They are fighting, not just to preserve their special privileges, but to preserve a social ideal. Or rather, they are fighting to maintain the illusionthat their ideal system is benevolent and sustainable.
Unionized public-sector employment is the distilled essence of the left’s moral ideal. No one has to worry about making a profit. Generous health-care and retirement benefits are provided to everyone by the government. Comfortable pay is mandated by legislative fiat. The work rules are militantly egalitarian: pay, promotion, and job security are almost totally independent of actual job performance. And because everyone works for the government, they never have to worry that their employer will go out of business.

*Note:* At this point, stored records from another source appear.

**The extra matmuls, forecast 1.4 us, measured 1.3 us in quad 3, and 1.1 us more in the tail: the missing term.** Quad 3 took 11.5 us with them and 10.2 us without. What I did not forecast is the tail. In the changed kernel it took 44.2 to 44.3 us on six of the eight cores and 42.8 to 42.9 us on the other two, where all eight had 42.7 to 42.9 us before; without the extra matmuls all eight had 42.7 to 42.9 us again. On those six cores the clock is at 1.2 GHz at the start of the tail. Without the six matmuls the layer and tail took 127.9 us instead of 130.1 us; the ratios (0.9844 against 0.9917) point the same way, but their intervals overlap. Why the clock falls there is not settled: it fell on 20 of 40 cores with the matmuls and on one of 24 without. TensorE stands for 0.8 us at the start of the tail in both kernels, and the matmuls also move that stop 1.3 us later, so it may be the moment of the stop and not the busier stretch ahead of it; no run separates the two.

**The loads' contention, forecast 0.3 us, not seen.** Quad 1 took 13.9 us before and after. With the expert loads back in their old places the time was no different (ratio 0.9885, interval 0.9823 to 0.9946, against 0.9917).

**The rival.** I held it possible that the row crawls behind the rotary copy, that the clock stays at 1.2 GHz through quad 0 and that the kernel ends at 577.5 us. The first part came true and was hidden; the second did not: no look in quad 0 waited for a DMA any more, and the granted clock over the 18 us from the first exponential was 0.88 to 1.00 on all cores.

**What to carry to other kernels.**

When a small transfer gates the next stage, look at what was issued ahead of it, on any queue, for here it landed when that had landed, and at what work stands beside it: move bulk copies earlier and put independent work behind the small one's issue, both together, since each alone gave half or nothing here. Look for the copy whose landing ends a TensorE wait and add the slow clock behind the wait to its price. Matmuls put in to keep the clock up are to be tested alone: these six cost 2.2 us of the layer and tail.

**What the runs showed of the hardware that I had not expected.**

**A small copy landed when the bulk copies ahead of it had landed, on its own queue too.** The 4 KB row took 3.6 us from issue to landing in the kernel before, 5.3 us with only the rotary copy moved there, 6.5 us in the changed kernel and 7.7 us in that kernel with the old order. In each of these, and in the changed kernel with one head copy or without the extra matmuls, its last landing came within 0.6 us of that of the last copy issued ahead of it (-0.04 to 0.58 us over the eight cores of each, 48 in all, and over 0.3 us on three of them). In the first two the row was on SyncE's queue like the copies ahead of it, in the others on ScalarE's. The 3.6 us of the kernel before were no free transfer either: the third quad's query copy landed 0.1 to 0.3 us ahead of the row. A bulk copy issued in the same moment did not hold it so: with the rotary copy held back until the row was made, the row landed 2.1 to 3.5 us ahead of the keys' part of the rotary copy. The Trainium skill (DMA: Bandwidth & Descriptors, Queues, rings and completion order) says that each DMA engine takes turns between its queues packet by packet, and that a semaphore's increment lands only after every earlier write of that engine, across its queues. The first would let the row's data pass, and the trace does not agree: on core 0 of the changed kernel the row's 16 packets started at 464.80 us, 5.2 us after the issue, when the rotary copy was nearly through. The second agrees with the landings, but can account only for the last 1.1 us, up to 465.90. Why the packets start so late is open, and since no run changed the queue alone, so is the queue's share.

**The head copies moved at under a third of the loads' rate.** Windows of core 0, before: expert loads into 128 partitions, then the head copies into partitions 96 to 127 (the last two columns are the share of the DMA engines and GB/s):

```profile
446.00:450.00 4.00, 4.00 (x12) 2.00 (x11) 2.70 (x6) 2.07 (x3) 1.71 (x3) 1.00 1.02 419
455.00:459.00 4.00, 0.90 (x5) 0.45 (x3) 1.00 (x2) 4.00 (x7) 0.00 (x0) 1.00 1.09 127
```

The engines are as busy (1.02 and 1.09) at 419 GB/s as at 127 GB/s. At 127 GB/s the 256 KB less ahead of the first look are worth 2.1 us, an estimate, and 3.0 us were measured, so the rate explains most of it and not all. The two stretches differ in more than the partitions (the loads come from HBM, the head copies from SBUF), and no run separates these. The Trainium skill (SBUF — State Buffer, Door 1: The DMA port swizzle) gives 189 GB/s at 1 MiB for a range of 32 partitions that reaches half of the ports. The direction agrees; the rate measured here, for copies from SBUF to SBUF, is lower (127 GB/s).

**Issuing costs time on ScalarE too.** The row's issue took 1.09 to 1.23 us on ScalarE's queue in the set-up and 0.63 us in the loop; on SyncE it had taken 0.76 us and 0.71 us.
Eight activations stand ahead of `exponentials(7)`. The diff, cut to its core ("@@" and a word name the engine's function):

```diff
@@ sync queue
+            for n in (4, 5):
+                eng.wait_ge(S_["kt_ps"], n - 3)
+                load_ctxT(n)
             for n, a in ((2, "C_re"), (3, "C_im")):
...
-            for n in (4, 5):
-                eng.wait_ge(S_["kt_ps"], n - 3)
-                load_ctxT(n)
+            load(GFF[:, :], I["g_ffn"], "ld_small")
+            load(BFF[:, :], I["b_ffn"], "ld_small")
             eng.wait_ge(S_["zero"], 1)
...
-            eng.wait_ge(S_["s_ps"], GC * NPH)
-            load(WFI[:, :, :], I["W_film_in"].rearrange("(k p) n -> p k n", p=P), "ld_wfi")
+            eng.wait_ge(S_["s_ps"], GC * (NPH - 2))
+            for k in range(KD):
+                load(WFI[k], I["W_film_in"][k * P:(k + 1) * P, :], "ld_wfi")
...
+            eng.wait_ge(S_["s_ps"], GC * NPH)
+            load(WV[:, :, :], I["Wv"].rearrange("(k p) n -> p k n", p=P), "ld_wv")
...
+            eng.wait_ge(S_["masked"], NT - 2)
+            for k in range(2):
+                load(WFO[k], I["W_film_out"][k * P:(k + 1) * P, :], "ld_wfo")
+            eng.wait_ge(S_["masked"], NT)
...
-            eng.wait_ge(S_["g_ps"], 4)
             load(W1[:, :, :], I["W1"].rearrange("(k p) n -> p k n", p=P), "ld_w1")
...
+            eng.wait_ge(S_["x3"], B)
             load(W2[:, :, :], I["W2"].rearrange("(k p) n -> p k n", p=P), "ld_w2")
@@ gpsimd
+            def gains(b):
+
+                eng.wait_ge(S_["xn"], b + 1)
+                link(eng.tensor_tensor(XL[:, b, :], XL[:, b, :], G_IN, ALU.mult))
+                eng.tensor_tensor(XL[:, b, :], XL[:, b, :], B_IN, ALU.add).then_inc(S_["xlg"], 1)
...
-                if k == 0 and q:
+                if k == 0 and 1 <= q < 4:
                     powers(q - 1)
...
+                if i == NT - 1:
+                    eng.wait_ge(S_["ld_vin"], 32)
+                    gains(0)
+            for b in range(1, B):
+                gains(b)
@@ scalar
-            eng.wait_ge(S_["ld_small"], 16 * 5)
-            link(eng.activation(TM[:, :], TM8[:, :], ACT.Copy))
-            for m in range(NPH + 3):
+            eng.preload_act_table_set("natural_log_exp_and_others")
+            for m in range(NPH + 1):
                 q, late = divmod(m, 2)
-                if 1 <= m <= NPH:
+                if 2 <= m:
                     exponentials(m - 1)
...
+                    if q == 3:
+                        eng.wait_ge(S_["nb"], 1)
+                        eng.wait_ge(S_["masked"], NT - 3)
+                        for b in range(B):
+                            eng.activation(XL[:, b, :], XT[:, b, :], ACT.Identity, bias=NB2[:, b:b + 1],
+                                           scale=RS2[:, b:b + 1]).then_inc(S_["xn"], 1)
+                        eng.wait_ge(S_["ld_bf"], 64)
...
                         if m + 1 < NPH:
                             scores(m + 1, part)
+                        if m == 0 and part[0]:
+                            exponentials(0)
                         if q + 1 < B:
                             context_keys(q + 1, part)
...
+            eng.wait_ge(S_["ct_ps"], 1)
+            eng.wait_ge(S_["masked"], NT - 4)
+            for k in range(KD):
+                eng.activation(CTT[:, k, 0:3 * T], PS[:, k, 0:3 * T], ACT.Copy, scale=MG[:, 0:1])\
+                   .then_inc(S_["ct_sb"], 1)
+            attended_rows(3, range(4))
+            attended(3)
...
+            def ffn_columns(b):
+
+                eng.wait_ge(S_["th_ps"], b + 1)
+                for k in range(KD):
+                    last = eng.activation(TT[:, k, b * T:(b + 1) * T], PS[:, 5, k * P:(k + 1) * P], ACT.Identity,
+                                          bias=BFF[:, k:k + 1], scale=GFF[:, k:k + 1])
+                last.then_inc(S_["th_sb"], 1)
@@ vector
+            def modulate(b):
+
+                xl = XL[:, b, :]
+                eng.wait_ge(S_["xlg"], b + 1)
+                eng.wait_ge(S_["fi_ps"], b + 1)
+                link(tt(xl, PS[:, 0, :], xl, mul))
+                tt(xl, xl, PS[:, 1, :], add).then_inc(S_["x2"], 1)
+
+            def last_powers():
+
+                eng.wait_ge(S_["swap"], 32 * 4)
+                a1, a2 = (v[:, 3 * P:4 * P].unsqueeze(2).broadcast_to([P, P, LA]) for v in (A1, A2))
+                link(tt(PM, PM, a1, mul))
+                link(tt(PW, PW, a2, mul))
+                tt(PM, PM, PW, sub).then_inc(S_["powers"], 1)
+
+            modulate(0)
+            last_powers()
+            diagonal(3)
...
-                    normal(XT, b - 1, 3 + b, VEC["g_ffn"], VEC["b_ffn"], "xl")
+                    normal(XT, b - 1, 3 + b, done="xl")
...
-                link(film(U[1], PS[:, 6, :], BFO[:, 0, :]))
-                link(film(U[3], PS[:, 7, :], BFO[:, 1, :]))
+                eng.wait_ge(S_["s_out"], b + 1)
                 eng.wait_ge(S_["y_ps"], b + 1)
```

In short, public employment is an idealized socialist economy in miniature, including its political aspect: the grateful recipients of government largesse provide money and organizational support to re-elect the politicians who shower them with all of these benefits.
Put it all together, and you have the Democrats’ version of utopia. In the larger American culture of Tea Parties, bond vigilantes, and rugged individualists, Democrats feel they are constantly on the defensive. But within the little subculture of unionized government employees, all is right with the world, and everything seems to work the way it is supposed to.
This cozy little world has been described as a system that grants special privileges to a few, which is particularly rankling in the current stagnant economy, when private sector workers acutely feel the difference. But I think this misses the point. The point is that this is how the left thinks everyone should live and work. It is their version of a model society.